▶ [YOUR TASK] Your task is to repeat exactly the lines below between the line holding "69%, 14%, 9% |" and the line holding "New time over old: 1.0085, so slower.", inclusive, and only those.

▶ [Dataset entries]
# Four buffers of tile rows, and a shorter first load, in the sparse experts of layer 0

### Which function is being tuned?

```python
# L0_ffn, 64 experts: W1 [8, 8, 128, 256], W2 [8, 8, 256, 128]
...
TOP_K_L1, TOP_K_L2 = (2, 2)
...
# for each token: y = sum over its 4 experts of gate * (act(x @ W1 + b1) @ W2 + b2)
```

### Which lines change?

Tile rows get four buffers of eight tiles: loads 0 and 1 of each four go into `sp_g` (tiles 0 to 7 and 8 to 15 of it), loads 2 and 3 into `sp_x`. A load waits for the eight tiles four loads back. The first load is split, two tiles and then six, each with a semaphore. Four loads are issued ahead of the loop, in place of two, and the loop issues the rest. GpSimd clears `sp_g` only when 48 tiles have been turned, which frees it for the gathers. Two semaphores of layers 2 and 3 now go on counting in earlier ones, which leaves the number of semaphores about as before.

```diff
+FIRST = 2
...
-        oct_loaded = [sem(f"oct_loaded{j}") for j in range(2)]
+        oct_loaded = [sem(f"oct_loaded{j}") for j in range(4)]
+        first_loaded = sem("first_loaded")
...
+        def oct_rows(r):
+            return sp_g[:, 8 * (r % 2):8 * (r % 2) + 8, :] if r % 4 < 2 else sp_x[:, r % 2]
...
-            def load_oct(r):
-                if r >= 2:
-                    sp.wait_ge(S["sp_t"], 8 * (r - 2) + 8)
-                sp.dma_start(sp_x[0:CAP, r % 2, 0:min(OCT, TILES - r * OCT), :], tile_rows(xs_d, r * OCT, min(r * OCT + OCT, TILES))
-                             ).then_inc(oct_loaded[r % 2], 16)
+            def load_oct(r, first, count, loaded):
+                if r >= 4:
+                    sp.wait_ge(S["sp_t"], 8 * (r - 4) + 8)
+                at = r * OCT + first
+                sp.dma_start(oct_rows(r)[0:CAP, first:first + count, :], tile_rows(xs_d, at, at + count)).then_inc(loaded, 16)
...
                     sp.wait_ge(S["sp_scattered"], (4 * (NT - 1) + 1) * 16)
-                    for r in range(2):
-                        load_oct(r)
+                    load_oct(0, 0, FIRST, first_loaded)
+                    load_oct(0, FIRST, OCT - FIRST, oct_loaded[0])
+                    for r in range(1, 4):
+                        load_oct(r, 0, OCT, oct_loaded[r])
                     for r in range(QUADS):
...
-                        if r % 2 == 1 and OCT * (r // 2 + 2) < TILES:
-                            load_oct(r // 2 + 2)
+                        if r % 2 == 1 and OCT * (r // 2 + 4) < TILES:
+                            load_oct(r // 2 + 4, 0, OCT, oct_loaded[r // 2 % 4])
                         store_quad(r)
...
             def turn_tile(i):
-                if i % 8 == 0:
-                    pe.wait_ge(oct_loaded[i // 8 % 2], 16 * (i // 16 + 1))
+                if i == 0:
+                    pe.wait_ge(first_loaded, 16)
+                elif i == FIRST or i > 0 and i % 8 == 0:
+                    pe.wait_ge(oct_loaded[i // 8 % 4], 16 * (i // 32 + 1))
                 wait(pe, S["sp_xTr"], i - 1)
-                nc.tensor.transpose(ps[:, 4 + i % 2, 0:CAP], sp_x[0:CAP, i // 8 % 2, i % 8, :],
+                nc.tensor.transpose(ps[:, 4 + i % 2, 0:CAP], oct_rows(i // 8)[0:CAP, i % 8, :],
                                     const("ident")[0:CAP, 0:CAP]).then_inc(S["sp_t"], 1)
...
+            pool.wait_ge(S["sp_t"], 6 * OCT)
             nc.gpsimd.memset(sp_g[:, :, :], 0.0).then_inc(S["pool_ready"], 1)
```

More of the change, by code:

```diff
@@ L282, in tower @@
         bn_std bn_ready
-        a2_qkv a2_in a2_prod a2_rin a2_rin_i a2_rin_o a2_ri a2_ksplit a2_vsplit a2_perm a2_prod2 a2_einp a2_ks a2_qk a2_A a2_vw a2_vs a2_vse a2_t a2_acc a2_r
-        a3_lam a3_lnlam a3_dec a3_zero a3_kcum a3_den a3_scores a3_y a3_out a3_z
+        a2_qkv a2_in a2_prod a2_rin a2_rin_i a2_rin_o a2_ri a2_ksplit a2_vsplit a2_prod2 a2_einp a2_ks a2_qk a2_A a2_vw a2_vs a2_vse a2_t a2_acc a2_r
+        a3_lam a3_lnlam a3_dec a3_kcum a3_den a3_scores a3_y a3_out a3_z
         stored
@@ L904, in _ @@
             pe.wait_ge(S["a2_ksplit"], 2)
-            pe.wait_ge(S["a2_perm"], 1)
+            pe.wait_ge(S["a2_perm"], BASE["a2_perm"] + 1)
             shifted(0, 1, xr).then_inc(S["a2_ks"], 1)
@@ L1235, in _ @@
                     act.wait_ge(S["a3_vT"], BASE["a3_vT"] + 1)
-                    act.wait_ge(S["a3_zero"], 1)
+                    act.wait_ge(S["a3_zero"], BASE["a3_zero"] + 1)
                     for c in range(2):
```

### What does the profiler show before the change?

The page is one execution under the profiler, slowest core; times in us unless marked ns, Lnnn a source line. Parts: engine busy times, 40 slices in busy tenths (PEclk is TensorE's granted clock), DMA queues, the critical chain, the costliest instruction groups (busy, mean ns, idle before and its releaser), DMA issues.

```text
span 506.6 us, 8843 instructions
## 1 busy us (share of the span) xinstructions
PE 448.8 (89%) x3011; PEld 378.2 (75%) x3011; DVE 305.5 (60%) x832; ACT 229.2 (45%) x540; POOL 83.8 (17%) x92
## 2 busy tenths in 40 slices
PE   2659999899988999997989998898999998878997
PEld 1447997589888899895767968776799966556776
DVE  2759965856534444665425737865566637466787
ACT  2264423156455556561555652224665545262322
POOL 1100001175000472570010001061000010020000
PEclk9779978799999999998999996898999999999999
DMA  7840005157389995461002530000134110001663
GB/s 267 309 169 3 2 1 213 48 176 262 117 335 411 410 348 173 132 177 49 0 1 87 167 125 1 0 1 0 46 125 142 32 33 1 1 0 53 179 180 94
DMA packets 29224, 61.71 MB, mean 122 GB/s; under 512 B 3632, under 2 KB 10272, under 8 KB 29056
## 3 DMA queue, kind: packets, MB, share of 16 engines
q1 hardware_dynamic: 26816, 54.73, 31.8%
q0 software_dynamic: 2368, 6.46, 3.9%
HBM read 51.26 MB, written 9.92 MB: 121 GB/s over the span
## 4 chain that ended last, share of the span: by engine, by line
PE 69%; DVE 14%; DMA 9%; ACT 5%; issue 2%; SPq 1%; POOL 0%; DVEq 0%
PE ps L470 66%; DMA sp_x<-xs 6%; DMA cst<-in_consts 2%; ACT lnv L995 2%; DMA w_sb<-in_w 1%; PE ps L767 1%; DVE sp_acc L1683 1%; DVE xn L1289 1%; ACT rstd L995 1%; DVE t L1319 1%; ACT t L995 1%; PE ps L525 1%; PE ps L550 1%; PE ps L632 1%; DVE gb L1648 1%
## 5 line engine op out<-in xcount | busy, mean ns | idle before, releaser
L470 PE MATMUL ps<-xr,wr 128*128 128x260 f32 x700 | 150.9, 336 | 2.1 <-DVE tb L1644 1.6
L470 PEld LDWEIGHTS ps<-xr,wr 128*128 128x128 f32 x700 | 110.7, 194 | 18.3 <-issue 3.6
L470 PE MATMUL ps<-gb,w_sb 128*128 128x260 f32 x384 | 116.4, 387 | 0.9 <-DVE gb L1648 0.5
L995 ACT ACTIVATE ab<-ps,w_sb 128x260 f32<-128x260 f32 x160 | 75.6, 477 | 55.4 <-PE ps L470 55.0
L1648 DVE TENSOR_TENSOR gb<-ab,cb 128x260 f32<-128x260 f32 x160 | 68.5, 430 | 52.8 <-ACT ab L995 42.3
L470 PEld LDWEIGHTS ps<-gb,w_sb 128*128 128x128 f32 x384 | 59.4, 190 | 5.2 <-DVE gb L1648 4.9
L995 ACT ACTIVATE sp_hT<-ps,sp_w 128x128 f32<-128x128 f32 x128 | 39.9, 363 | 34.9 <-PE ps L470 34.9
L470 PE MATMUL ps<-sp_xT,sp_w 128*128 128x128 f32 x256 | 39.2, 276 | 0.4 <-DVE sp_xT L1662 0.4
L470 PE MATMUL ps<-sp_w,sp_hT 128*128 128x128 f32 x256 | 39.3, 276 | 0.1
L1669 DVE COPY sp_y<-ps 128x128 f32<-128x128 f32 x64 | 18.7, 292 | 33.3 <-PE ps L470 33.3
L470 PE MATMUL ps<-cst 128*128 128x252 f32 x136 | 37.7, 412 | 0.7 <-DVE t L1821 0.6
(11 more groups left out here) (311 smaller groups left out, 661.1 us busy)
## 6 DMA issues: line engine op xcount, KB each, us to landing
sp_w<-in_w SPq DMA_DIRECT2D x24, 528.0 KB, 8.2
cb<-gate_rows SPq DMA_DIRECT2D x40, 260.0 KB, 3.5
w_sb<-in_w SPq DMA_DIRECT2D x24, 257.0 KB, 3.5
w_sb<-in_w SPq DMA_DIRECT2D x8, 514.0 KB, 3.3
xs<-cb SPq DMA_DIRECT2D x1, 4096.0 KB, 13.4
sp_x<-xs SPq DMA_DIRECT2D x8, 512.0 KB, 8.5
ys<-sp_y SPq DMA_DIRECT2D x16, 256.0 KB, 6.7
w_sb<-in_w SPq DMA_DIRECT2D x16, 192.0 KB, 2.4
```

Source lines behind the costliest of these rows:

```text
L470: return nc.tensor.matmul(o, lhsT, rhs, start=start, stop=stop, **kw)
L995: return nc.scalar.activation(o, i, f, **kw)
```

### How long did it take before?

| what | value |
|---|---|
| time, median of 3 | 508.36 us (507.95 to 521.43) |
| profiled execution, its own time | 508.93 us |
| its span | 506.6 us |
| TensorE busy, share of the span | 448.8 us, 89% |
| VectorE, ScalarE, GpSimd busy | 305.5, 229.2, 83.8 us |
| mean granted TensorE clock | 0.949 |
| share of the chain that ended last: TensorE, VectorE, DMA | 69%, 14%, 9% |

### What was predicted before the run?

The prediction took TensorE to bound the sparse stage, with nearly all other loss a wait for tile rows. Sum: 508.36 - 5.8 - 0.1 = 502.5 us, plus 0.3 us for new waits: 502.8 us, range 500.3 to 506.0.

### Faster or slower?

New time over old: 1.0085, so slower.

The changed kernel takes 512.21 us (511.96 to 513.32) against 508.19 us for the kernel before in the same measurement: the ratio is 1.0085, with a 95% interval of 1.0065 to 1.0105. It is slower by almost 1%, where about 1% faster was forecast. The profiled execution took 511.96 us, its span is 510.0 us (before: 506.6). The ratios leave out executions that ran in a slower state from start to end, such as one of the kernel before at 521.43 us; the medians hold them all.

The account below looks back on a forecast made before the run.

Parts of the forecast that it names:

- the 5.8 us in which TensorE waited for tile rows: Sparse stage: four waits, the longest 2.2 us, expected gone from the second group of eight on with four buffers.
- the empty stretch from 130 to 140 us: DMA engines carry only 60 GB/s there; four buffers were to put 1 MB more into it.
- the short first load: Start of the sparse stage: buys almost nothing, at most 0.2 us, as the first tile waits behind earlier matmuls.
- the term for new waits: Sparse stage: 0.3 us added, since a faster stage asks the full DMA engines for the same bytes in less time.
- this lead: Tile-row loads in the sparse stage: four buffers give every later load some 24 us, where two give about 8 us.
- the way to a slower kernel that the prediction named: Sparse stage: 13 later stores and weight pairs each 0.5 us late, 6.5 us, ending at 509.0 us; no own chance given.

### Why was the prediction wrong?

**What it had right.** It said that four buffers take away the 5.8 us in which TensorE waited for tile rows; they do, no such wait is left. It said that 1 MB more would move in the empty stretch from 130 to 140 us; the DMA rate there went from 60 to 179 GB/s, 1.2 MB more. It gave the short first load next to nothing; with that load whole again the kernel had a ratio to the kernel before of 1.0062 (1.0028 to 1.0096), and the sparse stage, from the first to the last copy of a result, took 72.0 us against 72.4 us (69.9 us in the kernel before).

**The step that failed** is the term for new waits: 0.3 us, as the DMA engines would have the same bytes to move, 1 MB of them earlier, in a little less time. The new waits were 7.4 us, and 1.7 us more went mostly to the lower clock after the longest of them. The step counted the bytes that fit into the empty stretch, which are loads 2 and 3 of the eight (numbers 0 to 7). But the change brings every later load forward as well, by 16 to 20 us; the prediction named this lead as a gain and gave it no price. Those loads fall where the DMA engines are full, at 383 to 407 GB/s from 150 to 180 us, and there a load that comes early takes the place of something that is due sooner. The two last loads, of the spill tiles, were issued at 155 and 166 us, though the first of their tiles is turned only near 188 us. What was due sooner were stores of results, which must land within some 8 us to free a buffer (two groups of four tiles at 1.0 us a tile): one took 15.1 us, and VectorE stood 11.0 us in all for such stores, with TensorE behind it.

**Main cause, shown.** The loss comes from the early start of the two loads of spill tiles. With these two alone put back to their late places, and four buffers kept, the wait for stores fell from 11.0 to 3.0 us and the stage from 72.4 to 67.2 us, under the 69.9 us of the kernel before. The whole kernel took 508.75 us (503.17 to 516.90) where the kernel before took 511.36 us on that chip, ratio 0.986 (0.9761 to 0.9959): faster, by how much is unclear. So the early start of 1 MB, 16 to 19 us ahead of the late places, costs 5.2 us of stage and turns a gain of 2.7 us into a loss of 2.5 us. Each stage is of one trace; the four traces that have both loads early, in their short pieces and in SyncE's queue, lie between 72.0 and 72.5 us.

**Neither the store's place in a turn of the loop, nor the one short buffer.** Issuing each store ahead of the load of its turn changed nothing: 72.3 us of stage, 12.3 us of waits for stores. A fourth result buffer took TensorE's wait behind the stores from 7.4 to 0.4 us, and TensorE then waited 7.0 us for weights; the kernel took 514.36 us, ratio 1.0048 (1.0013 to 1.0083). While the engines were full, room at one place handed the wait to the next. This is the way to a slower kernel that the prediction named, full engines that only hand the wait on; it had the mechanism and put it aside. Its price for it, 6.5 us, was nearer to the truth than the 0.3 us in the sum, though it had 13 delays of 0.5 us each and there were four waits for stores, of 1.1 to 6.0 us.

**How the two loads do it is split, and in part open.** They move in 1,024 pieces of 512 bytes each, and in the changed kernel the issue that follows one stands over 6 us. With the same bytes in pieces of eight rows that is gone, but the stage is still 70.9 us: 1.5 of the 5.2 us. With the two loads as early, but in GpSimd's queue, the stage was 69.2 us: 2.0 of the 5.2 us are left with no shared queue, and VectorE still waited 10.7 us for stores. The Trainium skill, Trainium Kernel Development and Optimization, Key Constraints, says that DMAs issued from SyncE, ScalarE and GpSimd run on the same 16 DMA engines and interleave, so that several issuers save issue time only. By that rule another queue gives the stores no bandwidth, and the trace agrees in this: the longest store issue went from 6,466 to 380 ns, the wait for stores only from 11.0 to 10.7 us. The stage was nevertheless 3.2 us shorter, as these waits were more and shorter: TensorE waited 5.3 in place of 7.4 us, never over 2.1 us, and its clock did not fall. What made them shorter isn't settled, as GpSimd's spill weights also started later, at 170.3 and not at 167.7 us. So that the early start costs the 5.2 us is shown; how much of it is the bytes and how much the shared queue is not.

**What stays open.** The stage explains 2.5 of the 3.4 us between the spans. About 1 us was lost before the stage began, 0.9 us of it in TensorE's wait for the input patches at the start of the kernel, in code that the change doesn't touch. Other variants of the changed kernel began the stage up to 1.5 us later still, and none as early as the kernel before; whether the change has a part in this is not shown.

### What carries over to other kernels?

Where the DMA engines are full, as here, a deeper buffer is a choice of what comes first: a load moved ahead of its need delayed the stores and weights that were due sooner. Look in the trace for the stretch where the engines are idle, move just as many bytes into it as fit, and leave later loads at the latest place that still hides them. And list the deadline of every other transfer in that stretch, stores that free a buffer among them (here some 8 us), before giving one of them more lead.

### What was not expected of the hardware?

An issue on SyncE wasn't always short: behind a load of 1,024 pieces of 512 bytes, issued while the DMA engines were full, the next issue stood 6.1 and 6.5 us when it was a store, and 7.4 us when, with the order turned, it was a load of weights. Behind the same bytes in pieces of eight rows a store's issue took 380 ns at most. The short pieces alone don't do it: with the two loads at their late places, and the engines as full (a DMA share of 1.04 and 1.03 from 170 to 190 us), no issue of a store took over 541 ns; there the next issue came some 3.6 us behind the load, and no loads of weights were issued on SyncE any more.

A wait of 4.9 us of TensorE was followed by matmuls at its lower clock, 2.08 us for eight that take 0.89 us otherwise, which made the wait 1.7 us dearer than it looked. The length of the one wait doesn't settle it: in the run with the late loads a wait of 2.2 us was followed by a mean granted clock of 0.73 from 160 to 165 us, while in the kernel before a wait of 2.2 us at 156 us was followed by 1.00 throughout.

▶ [PROBLEM SOLUTION]
| share of the chain that ended last: TensorE, VectorE, DMA | 69%, 14%, 9% |

### What was predicted before the run?

The prediction took TensorE to bound the sparse stage, with nearly all other loss a wait for tile rows. Sum: 508.36 - 5.8 - 0.1 = 502.5 us, plus 0.3 us for new waits: 502.8 us, range 500.3 to 506.0.

### Faster or slower?

New time over old: 1.0085, so slower.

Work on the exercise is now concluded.